Stir in the cannellini beans and the pasta and cook until the pasta is almost but not quite done. Add the green beans, cabbage, zucchini and spinach or arugula and cook 4 minutes more.

Meanwhile, pour a little olive oil into a medium sauté pan set over medium heat, add the celery, and sauté until it just softens, about 3 to 4 minutes. Season with salt, add the lemon zest, and stir into the soup.

Taste the soup, correct for salt, adding just enough to make the flavors blossom. If the soup is too thick for your taste, thin with more stock or with water and heat through. Add several very generous turns of black pepper.

Remove from the heat and let rest, covered, for 5 to 10 minutes. Use tongs to remove and discard the bay leaves.

Stir in the salsa verde and ladle into soup bowls or soup plates. Top each portion with a generous grating of cheese and enjoy right away.

Italian-Style Salsa Verde

Makes about 2 cups

3 cups loosely packed fresh Italian parsley leaves, chopped

1 cup loosely packed fresh cilantro leaves, optional, chopped (see Note below)

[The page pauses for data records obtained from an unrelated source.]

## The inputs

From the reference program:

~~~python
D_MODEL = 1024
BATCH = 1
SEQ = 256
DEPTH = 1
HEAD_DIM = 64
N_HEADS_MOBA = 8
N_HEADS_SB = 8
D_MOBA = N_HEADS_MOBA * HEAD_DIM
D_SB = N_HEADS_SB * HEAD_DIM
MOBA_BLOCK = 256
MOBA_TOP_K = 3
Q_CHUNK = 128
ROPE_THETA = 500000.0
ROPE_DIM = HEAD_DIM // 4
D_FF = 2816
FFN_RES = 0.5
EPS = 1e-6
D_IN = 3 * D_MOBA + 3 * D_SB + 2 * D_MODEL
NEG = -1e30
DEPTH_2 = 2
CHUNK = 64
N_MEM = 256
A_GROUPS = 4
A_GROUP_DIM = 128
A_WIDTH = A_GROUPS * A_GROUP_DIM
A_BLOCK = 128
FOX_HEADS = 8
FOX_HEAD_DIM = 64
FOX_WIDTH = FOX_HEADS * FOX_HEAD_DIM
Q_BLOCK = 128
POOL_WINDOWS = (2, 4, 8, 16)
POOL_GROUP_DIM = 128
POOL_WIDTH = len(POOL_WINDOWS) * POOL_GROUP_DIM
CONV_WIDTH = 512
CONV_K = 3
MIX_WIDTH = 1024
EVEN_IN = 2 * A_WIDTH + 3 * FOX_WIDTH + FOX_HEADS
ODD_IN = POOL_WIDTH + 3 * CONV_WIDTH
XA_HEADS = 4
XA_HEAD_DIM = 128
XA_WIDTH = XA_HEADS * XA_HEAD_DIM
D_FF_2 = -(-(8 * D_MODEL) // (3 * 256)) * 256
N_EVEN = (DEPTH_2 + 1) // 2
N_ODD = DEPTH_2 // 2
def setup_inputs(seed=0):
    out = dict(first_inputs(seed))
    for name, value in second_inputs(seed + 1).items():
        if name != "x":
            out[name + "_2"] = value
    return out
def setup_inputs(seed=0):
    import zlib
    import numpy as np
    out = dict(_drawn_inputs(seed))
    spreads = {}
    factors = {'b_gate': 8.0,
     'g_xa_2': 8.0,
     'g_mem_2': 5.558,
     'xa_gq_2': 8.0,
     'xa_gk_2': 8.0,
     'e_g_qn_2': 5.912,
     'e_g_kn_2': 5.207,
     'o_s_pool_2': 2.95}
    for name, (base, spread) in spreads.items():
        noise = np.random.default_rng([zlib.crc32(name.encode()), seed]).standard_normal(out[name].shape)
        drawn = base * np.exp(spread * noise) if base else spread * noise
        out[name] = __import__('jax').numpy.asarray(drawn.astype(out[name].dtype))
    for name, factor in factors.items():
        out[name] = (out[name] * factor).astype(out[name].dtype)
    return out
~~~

6 green onions, white and pale green parts only, very thinly sliced

5 garlic cloves, minced

2 tablespoon brined green peppercorns, drained and lightly crushed

— Grated zest of 2 lemons

¼ cup freshly squeeze lemon juice

— Kosher salt

2/3 cup extra-virgin olive oil

— Black pepper in a mill

Put the parsley, cilantro, green onions, garlic, and green peppercorns into a medium bowl and toss with a fork. Add the lemon zest, lemon juice, and a generous sprinkling of salt. Taste and add a bit more salt if it tastes a bit flat. Stir in the olive oil, add several turns of black pepper, and toss well. Taste, correct for salt and acid, cover, and set aside until ready to use.

Note: If you don’t care for cilantro, simply omit it and replace it with either a cup of fresh basil leaves or another cup of Italian parsley leaves.

Variation: For a Mexican-style soup, use lime zest and lime juice in place of lemon juice. Omit the potatoes and use 1 28-ounce can of hominy instead. For the salsa verde, use 2 cups Italian parsley and 2 cups cilantro and add 1 or 2 minced serrano chiles.